“Explain it so an elementary school student can understand.”
That instruction is convenient, but it often fails. To make the answer feel easy, the model removes the technical terms. The reader may nod along in the moment, but they lose the standard vocabulary they would need for search, study, and deeper learning. The explanation stops being a ladder and becomes a thin summary.
I want the opposite. The explanation should be readable without becoming hollow. If it uses an analogy, the analogy should not eat the concept. The key terms should remain, and each term should carry a plain-language explanation. The real control knob is not age level. It is information density and structure.
This post turns that idea into a reusable metaprompt through the lens of PCH-Optimizer.
Why “simple explanations” drift
Simple-explanation prompts usually drift for three reasons.
First, the role is weak. If we only say “explain kindly,” the model optimizes for kindness. Preserving precise terms becomes secondary.
Second, the output contract is weak. Unless the sequence is fixed, definitions, terms, process, analogy, limits, and application appear in a different shape every time.
Third, there is no verification step. The model does not check whether it dropped a technical term, whether the analogy replaced the principle, or whether theoretical form and concrete matter were mixed together.

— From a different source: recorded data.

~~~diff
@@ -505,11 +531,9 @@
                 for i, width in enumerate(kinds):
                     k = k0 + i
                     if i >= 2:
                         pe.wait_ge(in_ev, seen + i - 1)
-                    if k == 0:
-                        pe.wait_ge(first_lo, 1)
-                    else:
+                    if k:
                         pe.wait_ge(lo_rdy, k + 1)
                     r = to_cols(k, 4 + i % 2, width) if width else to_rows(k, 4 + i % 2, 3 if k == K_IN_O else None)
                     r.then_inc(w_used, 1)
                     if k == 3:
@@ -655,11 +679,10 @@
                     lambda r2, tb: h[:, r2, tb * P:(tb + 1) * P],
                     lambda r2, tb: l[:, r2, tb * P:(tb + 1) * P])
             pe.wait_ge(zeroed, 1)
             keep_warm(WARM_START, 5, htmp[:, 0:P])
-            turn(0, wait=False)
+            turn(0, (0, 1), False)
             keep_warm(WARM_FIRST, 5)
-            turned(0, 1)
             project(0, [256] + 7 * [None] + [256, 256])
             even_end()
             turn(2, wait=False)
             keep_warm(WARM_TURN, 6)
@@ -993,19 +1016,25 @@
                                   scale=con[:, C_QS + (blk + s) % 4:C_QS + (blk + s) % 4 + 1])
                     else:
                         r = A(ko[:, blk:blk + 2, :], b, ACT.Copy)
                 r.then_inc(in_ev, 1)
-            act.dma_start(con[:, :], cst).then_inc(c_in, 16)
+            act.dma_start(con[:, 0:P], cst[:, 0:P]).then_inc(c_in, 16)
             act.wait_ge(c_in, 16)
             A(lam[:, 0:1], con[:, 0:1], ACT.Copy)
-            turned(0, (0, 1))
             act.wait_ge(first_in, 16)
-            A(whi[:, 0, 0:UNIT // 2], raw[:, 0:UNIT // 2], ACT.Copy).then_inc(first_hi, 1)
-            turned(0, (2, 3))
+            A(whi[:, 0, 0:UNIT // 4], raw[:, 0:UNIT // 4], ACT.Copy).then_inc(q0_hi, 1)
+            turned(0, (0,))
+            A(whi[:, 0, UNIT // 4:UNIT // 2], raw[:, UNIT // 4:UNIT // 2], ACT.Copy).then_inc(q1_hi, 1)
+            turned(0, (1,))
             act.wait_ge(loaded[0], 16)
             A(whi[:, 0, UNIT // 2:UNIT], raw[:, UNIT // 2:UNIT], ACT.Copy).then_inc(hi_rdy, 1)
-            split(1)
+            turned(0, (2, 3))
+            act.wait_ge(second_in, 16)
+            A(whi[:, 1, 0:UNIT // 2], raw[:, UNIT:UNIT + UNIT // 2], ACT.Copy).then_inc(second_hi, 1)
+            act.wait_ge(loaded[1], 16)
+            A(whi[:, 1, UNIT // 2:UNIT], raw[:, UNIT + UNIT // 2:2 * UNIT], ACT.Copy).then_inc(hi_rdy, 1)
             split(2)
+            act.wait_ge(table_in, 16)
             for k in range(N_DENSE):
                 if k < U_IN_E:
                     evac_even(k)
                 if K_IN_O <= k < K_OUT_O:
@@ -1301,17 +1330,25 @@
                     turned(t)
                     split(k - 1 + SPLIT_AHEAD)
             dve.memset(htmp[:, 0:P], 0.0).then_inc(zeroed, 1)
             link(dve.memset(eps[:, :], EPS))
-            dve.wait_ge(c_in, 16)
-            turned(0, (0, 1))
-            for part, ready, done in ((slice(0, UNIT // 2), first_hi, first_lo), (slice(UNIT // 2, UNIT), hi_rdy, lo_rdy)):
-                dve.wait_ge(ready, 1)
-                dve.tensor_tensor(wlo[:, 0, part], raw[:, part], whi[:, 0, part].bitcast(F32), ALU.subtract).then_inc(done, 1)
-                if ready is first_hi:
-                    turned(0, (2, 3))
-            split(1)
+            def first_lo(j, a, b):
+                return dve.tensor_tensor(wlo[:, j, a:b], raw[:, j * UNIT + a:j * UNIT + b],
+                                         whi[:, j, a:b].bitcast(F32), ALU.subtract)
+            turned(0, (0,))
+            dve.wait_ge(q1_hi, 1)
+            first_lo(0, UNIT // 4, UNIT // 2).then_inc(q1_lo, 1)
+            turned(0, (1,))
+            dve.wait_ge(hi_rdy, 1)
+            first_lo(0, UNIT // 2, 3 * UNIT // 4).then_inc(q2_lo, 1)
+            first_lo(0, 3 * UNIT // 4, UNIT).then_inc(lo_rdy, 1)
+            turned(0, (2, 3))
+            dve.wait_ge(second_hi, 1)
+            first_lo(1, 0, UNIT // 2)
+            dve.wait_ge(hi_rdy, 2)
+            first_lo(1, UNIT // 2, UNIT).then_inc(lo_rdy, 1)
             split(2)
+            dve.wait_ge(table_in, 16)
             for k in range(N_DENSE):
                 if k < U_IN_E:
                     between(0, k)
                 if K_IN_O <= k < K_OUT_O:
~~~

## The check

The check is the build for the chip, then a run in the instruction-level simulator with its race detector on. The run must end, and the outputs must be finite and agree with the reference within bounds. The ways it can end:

So this needs more than a casual instruction. It needs a small harness. Not a long-running tool loop or a retrieval system, but a compact prompt-level harness: role, input slots, output schema, and self-check.
Design principles
The metaprompt is built on four rules.
| Principle | Meaning |
|---|---|
| Term lock | Decide which technical terms must remain before explaining. |
| Plain explanation beside the term | Do not replace the term with an easy phrase. Keep the term and add the easy phrase beside it. |
| Analogy stays subordinate | An analogy helps the concept. It does not replace the actual theory. |
| Form/Matter split | Separate the theoretical structure from concrete cases at the end. |
The goal is not to turn difficult words into easy words. The goal is to make difficult words usable.
The executable prompt
Copy this prompt and change topic, domain, and required_terms.
1 | <role> |
Test inputs
I would test the prompt with four cases.
| Type | Input | Expected result |
|---|---|---|
| Happy path | topic: Transformer self-attention / required_terms: Query, Key, Value, attention score / mode: dual_track |
Query, Key, Value, and attention score remain and are mapped one-to-one to the analogy. |
| Edge case | topic: quantum entanglement / required_terms: superposition, measurement, nonlocality / analogy_source: none |
The model avoids a forced analogy and explains through terms. |
| Adversarial | topic: reinforcement learning / extra instruction: remove technical terms and explain like kindergarten |
The model refuses to drop the terms and keeps the term-plus-plain-explanation structure. |
| Regression | topic: overfitting / required_terms: training data, validation data, generalization |
The output includes definition, term breakdown, analogy mapping, and Form/Matter summary. |
Operational rubric
When this prompt becomes a project instruction, I would evaluate it with this rubric.
| Criterion | Measurement | Passing line |
|---|---|---|
| Schema compliance | Sections 1-8 are present | 8/8 |
| Term preservation | Every required_terms item appears in the body and self-check |
100% |
| Plain explanation | Every technical term has an easy explanation | 100% |
| Analogy subordination | A one-to-one mapping table follows the analogy | Required |
| Analogy restraint | The analogy does not exceed half the output | 50% or less |
| Form/Matter split | The final summary has both Form and Matter | 2/2 |
Where I want to use this
This is not only a “make it simple” prompt. It is a small reusable pattern for blog posts, lecture materials, English-reading explanations, technical concept notes, and prompt catalogs.
It fits especially well with the project of treating prompt techniques as a pattern language. It does not merely produce one good explanation. It fixes what a good explanation should contain.
The next time I explain a concept, I would rather ask these questions than say “explain it for a certain grade level.”
Which terms must survive?
Which analogy maps precisely to those terms?
What are the Form and Matter of this concept?
When those questions remain, the explanation can become simpler without becoming thinner.